FBI Director Kash Patel announced on July 8 that the bureau has arrested 113 active foreign intelligence operatives and removed 62 Chinese spies from the United States in 2026 alone, framing the operations as a significant disruption of foreign efforts to steal American technology, defense secrets, and intellectual property.
Patel described the arrests as a direct protection of American national security, arguing that removing foreign operatives prevents sensitive technology and classified defense information from reaching adversarial nations. The removal of the Chinese operatives specifically was characterized as a blow to the Chinese Communist Party’s clandestine intelligence infrastructure operating within the country.
The scale and scope of Chinese espionage
The announcement landed against a backdrop of documented concern about the scale of Chinese intelligence activity in the United States. A congressional homeland security committee released a detailed report in early 2025 covering cases of Chinese government-linked espionage across 20 American states since 2021.
That report documented a range of methods and targets. Cases included the unauthorized transmission of sensitive military information to Beijing, the theft of trade secrets designed to benefit the Chinese government and its aligned commercial interests, campaigns of transnational repression targeting Chinese dissidents living in the United States, and obstruction of law enforcement investigations. The report indicated that at the time of its release, the FBI was opening new counterintelligence cases related to Chinese operations approximately every 12 hours.
The financial dimension of Chinese intellectual property theft cited in the report was substantial. Estimates in the report placed the annual cost to American households in the range of $4,000 to $6,000 per family of four after taxes, reflecting the accumulated impact of stolen technology, displaced innovation, and commercial advantages transferred to Chinese state-aligned entities at American companies’ expense.
Why counterintelligence arrests matter
The arrest of an active foreign spy is distinct from the more frequently publicized disruption of foreign influence operations or cyber intrusion attempts. A spy who has been placed within American institutions, companies, or government agencies can collect sensitive information over extended periods before detection, making each arrest both a resolution of an active intelligence threat and a potential window into broader networks that may not yet have been identified.
The 113 arrests Patel announced represent operatives from multiple nations rather than exclusively China, reflecting the bureau’s broader counterintelligence mission against a range of foreign intelligence services that are actively seeking to penetrate American government, military, academic, and commercial targets.
The 62 Chinese-specific removals in 2026 alone suggest an elevated pace of counterintelligence action against Chinese operations compared to prior years, which would align with the heightened awareness of Chinese intelligence activity that the congressional report and other official assessments have documented since at least 2021.
The broader counterintelligence context
Chinese intelligence operations in the United States have been a sustained focus of the FBI’s counterintelligence division for years.
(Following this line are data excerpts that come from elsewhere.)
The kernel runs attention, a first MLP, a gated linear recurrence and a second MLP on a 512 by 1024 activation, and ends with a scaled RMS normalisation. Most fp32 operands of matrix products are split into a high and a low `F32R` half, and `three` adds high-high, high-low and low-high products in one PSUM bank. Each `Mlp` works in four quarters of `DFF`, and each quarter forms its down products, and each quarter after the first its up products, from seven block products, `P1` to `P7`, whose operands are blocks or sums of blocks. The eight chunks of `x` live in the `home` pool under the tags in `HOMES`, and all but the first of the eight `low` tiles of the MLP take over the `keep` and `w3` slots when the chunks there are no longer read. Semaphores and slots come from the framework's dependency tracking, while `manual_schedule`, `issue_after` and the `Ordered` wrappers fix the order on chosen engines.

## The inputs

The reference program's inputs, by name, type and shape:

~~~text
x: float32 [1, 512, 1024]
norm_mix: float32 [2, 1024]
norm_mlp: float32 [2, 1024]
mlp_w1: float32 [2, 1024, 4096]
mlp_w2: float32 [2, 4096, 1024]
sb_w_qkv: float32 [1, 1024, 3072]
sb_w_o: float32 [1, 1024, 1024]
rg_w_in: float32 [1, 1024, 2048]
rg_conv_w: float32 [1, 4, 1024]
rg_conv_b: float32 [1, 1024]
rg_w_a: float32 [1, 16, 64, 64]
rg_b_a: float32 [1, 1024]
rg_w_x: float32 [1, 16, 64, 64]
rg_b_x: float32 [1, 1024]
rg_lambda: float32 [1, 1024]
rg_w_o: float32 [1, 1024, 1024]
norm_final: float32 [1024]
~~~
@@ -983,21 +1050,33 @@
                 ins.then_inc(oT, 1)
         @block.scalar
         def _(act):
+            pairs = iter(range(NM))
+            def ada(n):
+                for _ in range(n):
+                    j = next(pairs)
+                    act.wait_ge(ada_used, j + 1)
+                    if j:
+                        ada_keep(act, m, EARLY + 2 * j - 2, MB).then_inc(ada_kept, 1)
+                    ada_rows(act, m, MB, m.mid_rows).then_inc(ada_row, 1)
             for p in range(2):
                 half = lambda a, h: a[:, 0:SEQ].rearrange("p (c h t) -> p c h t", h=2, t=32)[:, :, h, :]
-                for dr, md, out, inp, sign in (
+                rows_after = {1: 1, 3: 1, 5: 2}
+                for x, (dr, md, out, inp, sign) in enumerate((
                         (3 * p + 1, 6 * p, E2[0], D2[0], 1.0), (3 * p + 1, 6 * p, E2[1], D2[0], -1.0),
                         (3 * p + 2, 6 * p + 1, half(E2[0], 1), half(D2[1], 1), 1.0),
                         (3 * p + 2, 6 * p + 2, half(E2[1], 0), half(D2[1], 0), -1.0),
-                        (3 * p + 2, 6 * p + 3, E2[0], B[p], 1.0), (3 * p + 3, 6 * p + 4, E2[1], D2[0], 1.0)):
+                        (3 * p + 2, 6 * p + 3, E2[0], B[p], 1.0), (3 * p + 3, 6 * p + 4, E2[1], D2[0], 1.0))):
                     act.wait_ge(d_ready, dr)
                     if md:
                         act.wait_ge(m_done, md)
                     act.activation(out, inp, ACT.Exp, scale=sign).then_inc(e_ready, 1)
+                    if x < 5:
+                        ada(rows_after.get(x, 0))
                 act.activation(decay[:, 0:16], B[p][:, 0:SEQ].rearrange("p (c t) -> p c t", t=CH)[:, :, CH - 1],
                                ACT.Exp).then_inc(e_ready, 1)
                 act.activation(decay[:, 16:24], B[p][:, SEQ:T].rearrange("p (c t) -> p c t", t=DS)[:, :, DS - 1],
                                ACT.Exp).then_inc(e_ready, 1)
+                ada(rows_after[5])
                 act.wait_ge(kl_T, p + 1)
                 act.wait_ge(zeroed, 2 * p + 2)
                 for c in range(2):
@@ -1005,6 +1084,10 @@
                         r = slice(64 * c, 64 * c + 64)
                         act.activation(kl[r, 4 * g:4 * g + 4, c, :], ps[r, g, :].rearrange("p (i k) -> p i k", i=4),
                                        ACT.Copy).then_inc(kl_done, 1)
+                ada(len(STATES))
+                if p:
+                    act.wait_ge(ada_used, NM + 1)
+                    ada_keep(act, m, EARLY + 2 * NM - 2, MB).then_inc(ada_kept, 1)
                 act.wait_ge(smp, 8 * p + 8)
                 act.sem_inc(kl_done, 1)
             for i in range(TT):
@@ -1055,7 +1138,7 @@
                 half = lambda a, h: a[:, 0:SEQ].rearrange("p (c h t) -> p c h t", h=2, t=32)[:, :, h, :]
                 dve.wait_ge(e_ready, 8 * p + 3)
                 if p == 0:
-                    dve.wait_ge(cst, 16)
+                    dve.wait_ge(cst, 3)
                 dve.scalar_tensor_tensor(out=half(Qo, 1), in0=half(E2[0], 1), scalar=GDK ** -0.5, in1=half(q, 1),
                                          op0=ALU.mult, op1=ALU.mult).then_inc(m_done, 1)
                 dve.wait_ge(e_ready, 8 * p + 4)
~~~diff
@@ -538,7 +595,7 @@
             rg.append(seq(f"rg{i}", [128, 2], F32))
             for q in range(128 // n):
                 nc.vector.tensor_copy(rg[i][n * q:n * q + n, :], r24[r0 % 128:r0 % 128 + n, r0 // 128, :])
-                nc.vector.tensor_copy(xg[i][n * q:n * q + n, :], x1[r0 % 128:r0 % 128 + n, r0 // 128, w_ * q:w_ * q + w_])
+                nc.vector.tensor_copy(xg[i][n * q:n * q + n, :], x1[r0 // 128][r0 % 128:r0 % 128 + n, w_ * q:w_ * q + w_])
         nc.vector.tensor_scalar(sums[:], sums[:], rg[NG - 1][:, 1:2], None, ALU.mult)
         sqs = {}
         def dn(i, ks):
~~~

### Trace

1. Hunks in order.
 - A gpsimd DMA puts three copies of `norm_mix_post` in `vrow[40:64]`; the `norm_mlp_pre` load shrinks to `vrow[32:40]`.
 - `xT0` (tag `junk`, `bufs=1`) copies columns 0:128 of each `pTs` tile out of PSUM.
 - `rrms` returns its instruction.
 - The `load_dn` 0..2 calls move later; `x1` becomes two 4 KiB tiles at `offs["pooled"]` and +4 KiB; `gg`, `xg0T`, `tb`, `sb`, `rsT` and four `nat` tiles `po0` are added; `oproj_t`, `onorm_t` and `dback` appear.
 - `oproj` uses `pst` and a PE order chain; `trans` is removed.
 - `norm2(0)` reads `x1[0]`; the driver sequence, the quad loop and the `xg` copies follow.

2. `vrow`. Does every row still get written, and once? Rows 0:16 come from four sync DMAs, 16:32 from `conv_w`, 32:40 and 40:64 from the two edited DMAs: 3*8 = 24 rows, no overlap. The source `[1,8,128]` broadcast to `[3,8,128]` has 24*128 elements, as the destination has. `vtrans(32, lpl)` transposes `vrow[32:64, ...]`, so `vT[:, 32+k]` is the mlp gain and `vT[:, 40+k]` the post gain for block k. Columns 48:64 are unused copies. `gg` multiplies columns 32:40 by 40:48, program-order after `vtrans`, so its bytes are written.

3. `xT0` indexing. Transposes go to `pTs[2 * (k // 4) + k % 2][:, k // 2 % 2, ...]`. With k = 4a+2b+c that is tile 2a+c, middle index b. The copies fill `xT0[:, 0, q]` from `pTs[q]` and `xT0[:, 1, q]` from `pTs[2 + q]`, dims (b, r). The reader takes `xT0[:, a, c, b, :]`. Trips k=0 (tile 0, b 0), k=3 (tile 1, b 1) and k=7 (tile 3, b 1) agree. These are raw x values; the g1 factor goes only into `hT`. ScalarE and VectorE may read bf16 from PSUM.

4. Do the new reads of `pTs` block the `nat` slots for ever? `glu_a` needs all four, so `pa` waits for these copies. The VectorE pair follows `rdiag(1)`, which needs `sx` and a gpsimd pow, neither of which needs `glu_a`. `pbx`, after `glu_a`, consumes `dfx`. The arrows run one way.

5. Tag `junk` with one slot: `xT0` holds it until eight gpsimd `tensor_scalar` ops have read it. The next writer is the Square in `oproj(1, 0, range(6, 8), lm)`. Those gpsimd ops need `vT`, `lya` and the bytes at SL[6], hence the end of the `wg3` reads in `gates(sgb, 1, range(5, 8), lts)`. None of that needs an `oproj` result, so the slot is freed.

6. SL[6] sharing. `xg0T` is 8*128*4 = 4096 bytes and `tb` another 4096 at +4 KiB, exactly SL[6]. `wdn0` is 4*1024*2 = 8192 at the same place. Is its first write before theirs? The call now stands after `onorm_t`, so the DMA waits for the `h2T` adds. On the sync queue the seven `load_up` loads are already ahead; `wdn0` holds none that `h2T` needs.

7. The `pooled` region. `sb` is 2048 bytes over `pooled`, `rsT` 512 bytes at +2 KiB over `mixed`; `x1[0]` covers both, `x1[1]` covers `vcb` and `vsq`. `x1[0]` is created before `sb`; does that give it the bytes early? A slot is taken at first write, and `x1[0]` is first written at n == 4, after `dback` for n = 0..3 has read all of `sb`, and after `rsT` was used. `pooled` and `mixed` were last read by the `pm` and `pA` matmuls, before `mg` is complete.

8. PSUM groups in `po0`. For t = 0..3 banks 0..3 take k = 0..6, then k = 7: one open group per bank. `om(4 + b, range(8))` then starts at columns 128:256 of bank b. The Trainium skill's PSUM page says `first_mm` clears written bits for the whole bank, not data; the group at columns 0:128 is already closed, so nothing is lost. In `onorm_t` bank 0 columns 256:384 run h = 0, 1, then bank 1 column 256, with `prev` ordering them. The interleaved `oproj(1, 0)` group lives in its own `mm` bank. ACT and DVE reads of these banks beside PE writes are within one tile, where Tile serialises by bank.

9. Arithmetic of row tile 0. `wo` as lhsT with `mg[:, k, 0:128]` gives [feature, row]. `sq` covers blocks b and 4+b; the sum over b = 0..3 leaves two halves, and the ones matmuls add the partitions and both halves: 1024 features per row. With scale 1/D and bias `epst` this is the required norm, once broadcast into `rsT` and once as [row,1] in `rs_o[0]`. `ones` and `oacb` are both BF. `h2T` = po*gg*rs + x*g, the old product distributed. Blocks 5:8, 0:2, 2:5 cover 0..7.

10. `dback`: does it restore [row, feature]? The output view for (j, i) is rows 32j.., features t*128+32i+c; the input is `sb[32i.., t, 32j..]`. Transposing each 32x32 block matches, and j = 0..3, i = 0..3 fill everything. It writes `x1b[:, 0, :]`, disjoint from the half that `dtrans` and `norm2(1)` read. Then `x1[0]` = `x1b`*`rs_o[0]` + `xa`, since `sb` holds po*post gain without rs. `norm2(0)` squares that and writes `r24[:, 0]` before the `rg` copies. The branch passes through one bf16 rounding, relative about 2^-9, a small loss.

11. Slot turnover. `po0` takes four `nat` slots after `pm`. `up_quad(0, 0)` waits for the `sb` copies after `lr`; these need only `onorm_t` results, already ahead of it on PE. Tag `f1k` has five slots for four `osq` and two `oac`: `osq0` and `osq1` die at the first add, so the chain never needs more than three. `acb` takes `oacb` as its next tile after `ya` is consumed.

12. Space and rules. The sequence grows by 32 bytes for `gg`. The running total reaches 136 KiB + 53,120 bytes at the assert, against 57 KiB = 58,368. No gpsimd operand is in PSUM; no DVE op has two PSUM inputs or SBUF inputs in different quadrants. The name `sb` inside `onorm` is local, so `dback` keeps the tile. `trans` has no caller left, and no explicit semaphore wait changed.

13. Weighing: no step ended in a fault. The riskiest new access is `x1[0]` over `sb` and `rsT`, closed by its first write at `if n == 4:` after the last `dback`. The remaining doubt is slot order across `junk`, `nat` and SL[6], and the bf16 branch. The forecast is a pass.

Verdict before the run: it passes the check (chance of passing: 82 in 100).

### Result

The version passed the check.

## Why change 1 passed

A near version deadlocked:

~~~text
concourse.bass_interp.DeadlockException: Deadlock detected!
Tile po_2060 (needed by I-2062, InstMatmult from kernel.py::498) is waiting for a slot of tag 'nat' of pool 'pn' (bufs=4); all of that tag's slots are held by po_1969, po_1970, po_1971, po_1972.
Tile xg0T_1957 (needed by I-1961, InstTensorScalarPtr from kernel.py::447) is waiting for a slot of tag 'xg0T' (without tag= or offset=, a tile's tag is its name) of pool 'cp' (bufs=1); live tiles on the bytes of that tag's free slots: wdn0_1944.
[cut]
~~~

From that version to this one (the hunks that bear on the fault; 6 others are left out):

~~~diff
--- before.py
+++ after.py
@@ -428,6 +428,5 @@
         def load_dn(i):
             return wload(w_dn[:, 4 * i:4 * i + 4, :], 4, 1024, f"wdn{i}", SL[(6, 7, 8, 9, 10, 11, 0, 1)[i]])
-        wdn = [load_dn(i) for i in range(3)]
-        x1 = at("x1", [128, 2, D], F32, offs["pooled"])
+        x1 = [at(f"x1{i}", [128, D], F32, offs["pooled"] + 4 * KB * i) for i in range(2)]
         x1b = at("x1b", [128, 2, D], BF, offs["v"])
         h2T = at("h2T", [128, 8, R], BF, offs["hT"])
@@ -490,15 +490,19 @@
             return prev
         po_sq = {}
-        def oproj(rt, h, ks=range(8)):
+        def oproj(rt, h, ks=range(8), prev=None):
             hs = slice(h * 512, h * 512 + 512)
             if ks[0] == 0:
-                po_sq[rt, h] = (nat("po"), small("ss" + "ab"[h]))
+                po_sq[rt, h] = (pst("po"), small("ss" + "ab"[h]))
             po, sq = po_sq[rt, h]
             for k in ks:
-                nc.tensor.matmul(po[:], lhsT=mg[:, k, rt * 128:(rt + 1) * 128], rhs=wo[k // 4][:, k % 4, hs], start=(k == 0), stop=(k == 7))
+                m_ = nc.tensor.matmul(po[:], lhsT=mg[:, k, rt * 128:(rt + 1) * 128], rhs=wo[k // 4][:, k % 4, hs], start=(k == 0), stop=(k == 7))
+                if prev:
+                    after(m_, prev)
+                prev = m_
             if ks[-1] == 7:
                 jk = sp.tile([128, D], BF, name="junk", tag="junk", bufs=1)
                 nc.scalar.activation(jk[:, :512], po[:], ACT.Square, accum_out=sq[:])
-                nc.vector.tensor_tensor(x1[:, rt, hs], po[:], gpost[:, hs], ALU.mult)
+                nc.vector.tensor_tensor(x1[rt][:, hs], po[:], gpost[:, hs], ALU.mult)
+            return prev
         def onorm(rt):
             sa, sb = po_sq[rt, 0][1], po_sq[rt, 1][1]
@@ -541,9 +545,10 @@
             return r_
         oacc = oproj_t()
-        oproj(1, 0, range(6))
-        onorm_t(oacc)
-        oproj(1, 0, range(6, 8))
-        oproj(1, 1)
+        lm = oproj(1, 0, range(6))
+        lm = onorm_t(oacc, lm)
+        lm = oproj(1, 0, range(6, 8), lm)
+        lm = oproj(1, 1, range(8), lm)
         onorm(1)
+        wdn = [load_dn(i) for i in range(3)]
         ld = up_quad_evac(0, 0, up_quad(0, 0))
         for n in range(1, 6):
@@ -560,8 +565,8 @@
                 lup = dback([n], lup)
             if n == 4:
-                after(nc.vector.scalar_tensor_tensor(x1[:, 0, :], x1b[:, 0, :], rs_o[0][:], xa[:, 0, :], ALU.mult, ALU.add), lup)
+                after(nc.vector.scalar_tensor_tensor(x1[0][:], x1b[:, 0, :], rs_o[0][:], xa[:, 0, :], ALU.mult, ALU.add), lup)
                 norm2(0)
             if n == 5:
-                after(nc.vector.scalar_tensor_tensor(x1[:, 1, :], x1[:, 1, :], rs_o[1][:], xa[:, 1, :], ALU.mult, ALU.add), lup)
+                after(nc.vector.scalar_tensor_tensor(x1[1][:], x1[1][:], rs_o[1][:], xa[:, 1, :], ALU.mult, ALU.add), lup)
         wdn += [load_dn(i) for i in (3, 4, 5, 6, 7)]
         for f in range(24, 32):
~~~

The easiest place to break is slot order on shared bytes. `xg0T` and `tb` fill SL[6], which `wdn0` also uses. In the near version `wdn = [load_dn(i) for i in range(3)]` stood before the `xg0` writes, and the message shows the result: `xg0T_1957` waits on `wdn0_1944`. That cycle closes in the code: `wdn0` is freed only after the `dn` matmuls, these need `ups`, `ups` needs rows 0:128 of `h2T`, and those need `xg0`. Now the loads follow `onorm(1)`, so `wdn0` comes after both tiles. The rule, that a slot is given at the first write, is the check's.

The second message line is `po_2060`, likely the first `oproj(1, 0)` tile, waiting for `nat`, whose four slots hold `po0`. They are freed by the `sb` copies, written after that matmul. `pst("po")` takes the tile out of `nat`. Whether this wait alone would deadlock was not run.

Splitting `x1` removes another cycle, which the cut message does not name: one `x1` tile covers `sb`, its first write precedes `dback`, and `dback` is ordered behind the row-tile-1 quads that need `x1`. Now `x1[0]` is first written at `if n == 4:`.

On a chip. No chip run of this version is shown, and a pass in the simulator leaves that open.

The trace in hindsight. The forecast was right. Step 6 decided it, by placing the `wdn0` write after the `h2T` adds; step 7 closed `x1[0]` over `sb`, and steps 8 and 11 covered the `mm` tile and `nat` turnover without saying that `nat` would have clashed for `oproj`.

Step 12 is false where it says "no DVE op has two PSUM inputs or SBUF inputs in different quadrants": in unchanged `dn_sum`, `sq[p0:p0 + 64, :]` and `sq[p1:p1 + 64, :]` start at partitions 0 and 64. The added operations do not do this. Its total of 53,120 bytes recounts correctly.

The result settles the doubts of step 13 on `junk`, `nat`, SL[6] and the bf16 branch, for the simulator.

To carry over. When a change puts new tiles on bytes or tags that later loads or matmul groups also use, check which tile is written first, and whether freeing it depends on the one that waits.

The methods used range from traditional human intelligence, in which recruited or placed operatives collect information over time, to cyber intrusion operations targeting government and commercial networks, to influence campaigns designed to shape American policy and public opinion on issues of strategic importance to Beijing.
The arrests and removals announced by the FBI director represent the enforcement dimension of a counterintelligence apparatus that also includes defensive measures across government and private sector institutions, cooperation with allied intelligence services, and legal proceedings against those caught collecting or transmitting information on behalf of foreign powers.
Patel’s announcement did not include details about which specific networks or institutions were penetrated by the arrested operatives, reflecting standard practice in counterintelligence cases where ongoing investigations and intelligence methods must be protected.